In the company of CluebotNG
|Technique:||Supervised machine learning, Naive Bayesian classifiers|
|Developed by:||User:Cobi, User:Crispy1989, Cristina Cochior, Joseph Knierzinger|
Wikipedia relies on machine assistance when it comes to maintenance. One of its most active applications is CluebotNG, an anti-vandalism bot operating on the English Wikipedia since December 2010.
CluebotNG uses a series of different Bayesian classifiers, which measure word weights to attribute a likeliness score for an edit to be considered vandalist. The results of this are fed to an artificial neural network which further allocates a number between 0 and 1 to the edits, where 1 represents a 100% chance that an edit is ill intended.
In order to establish the point from which a contribution is considered vandalist, a threshold needs to be chosen by the operator of the application. This is calculated in relation to the false positives rate that it generates: the lower a threshold the higher the number of false positives. The algorithm catches most of the vandalism on the platform when it makes the most mistakes. The threshold value for CluebotNG has caused a lot of debate on Wikipedia, where a balance between high efficiency is set against the number of editors who are wrongly accused.
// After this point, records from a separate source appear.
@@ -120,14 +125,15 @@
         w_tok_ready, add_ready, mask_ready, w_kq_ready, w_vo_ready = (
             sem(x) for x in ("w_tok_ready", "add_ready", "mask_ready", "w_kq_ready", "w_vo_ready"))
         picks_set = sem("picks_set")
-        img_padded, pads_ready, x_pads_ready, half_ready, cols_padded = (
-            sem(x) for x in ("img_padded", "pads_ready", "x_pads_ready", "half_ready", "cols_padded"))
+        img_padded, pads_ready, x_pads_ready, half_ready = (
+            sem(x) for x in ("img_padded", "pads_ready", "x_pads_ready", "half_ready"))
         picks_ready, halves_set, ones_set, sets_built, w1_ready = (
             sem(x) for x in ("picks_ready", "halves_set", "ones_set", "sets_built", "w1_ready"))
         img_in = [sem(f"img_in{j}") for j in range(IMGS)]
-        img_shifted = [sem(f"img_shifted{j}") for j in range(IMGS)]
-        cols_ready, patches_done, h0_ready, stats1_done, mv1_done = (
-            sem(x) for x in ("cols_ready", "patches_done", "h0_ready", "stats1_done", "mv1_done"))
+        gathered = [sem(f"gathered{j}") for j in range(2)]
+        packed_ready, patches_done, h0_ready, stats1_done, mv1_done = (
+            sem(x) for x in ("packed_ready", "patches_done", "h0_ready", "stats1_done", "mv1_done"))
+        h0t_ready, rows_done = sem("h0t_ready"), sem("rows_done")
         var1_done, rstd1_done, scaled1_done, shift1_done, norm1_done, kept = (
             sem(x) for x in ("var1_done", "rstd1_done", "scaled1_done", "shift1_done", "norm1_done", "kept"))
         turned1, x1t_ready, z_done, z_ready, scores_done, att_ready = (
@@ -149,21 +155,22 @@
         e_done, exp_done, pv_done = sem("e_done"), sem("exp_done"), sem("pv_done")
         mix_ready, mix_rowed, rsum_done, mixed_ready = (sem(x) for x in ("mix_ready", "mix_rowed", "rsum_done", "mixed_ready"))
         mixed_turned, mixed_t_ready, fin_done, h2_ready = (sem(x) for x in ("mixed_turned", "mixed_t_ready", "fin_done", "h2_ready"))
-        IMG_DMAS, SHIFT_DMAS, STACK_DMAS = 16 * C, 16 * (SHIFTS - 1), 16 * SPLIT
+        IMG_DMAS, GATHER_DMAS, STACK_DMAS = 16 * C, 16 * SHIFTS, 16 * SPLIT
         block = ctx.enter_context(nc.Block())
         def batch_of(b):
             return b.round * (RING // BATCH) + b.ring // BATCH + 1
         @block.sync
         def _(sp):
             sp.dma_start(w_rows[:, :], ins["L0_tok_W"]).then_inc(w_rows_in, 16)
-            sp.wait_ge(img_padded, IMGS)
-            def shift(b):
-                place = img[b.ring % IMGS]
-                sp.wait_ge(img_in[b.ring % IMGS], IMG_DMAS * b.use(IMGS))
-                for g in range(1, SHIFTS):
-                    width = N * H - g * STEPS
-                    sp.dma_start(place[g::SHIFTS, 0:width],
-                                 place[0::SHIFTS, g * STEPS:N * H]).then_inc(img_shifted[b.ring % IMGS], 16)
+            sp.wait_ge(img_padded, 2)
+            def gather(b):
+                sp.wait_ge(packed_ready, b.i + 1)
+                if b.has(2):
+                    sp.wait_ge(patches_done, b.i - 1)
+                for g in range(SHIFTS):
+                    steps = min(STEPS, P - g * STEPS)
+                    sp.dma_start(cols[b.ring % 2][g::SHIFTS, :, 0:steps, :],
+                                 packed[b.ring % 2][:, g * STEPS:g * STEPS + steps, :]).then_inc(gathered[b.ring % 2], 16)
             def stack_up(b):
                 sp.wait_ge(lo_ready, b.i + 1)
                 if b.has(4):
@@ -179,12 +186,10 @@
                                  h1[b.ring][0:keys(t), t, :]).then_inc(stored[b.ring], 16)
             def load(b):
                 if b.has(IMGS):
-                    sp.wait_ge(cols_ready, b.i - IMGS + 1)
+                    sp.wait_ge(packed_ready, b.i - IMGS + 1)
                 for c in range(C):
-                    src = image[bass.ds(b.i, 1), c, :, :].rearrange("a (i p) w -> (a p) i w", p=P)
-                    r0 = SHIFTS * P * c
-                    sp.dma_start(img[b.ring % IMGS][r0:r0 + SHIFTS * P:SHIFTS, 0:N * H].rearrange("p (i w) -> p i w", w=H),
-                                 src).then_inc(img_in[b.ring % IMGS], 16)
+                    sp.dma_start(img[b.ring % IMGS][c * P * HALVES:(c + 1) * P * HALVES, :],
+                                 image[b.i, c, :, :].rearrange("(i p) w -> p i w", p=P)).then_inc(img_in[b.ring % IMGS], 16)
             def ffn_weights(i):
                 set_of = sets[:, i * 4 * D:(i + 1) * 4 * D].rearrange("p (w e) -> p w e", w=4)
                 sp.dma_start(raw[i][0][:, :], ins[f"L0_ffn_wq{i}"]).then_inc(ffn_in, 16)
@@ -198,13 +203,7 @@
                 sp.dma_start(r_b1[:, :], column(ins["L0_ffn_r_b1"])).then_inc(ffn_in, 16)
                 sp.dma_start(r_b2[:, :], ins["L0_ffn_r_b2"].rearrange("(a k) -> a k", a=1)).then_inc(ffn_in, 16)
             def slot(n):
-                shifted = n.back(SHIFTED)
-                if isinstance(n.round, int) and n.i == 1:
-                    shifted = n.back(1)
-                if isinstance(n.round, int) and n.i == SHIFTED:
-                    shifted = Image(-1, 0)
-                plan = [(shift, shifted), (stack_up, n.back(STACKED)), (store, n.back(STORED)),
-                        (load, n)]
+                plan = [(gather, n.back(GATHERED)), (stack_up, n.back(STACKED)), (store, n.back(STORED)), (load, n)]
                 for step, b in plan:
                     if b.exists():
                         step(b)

If a false positive occurs, it is up to the code maintainer to examine it, add it to a list of exceptions so that the algorithm can learn from the misclassification. This implies constant close attention from the maintainer.
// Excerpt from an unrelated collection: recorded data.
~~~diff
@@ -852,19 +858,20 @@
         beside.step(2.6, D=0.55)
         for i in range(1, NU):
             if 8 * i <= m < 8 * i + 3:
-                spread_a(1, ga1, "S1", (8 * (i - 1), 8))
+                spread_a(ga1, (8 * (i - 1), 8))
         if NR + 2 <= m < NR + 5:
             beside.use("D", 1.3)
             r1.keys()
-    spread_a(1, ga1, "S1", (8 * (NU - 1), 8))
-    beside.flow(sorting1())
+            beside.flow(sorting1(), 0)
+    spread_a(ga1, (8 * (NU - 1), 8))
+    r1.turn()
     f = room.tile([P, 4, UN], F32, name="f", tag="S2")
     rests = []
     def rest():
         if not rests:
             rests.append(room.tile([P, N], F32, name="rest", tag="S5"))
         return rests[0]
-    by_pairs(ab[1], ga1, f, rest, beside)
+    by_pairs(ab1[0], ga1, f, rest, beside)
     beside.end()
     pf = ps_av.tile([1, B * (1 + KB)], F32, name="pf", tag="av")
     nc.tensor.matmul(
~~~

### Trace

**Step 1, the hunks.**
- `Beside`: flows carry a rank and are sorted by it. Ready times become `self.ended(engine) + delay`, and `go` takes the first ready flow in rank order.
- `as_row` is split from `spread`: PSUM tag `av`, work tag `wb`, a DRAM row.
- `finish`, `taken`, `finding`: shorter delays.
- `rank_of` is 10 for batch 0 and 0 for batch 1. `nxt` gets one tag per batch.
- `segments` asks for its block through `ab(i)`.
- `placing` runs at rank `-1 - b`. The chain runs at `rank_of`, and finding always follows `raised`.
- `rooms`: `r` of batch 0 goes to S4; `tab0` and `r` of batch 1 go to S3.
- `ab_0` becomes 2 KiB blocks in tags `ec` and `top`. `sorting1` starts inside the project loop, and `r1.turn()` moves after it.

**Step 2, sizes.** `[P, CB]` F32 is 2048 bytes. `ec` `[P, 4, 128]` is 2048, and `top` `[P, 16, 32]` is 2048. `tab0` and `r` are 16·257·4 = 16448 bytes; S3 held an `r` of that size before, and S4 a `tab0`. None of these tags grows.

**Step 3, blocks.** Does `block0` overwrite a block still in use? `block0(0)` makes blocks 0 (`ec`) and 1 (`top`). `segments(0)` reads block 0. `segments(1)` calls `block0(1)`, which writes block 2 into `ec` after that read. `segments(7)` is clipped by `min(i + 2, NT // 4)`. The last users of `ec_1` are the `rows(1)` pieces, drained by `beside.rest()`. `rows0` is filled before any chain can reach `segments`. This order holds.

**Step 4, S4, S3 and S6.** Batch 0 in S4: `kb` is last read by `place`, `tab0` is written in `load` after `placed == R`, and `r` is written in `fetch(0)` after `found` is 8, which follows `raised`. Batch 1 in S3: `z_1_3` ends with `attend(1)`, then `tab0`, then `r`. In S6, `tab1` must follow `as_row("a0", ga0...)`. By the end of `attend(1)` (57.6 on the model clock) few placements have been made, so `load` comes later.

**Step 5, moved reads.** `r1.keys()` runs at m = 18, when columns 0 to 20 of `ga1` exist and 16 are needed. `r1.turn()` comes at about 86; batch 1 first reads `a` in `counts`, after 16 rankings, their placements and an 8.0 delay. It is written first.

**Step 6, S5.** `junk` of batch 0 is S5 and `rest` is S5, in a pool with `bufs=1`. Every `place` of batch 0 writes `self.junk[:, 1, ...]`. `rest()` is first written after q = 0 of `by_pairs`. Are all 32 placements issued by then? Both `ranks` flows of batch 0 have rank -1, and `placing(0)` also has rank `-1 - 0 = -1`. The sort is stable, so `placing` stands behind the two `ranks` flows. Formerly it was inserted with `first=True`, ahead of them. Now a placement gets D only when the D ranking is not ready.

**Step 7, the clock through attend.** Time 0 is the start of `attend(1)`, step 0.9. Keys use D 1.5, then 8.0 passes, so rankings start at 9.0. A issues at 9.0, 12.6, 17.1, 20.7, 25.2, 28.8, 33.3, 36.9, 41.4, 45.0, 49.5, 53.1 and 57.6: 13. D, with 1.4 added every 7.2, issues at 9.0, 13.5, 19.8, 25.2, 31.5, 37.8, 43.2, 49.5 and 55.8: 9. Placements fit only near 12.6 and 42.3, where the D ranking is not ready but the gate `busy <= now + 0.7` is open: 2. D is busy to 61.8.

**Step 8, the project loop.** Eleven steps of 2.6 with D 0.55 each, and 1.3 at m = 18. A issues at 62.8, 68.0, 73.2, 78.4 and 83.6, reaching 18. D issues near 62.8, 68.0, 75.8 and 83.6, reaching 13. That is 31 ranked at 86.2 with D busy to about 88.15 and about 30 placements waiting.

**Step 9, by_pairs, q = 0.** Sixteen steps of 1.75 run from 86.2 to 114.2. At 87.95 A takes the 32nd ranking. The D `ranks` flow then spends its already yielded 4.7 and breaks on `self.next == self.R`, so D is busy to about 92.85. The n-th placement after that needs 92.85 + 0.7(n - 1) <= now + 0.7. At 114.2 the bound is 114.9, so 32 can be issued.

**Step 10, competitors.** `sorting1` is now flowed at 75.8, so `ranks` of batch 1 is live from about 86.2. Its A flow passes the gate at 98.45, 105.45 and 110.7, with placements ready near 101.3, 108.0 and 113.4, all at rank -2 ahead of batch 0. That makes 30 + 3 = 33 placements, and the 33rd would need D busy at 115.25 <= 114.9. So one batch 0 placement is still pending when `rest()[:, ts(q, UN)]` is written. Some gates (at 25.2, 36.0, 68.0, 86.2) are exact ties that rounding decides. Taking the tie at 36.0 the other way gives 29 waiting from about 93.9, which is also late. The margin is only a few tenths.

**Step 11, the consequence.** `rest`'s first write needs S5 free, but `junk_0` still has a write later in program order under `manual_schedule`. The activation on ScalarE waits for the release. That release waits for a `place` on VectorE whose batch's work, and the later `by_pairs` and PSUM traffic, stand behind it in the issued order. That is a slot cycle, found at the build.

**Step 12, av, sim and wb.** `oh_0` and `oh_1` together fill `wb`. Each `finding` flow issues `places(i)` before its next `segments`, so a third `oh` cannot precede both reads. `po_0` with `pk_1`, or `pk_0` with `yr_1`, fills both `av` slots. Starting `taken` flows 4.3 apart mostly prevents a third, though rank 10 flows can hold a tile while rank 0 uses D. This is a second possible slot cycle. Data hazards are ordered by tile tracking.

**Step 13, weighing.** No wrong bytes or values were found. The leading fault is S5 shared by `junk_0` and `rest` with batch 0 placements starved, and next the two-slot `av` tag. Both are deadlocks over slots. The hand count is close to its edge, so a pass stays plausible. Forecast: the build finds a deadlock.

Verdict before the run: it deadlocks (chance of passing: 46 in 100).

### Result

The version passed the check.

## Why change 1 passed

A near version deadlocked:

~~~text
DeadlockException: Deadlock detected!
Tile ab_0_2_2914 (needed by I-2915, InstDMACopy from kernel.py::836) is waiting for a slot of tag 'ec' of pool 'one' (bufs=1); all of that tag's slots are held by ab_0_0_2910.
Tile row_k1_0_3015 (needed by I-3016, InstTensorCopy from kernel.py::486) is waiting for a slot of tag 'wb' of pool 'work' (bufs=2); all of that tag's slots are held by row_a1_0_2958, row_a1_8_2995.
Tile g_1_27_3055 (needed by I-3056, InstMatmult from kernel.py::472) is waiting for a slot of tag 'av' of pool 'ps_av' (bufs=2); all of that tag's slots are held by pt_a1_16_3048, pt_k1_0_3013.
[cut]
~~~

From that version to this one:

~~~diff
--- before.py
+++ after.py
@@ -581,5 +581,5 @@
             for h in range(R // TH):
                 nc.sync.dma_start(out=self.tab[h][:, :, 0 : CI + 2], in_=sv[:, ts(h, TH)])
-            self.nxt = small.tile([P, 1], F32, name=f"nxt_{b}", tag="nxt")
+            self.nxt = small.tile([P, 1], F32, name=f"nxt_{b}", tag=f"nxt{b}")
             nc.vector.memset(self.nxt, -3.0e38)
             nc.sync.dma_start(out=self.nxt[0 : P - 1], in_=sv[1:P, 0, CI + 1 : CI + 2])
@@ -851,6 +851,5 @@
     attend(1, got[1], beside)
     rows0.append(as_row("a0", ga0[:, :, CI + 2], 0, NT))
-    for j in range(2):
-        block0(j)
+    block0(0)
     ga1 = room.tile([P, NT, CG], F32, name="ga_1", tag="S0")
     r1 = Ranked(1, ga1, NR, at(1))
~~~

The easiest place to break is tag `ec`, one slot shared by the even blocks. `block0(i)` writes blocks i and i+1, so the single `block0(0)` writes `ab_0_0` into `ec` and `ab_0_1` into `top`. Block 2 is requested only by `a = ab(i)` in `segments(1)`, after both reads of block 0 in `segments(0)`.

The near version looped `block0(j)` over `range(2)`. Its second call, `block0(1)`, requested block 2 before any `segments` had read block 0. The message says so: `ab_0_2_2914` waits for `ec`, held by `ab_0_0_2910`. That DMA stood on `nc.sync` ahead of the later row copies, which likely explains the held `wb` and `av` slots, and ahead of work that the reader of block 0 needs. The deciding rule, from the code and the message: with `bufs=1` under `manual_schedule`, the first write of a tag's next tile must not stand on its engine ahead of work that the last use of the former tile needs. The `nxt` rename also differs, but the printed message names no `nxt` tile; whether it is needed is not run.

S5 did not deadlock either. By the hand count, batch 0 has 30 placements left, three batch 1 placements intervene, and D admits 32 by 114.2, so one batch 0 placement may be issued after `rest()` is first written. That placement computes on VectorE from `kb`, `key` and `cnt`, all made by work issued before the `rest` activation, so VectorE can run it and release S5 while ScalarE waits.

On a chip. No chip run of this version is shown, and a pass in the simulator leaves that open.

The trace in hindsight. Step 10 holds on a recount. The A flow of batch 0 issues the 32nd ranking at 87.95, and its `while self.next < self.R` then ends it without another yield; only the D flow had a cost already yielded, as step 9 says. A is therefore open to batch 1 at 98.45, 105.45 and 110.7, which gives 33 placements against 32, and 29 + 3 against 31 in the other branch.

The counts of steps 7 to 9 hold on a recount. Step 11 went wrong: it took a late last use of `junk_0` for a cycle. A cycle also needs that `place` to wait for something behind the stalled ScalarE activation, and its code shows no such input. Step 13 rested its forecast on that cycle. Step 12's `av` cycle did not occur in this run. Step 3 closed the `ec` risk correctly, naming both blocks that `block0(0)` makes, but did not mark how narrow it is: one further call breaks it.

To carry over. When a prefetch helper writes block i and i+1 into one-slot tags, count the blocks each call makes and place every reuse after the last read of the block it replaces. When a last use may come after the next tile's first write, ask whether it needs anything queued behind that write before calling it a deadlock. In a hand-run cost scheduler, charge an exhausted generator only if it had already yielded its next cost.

Through a reenactment bot that goes through each of the edits of CluebotNG and displays them on a monitor, the sequential replication of its edits is weaving together a narrative of the nonhuman voices that usually pass unnoticed on media platforms. Each micro-interaction of the bot is intrinsically performed in connection to a human editor, whom the algorithm is policing. As the taxidermic program runs, a sense of body emerges through the time span it would take to get to the end of the bot's edits.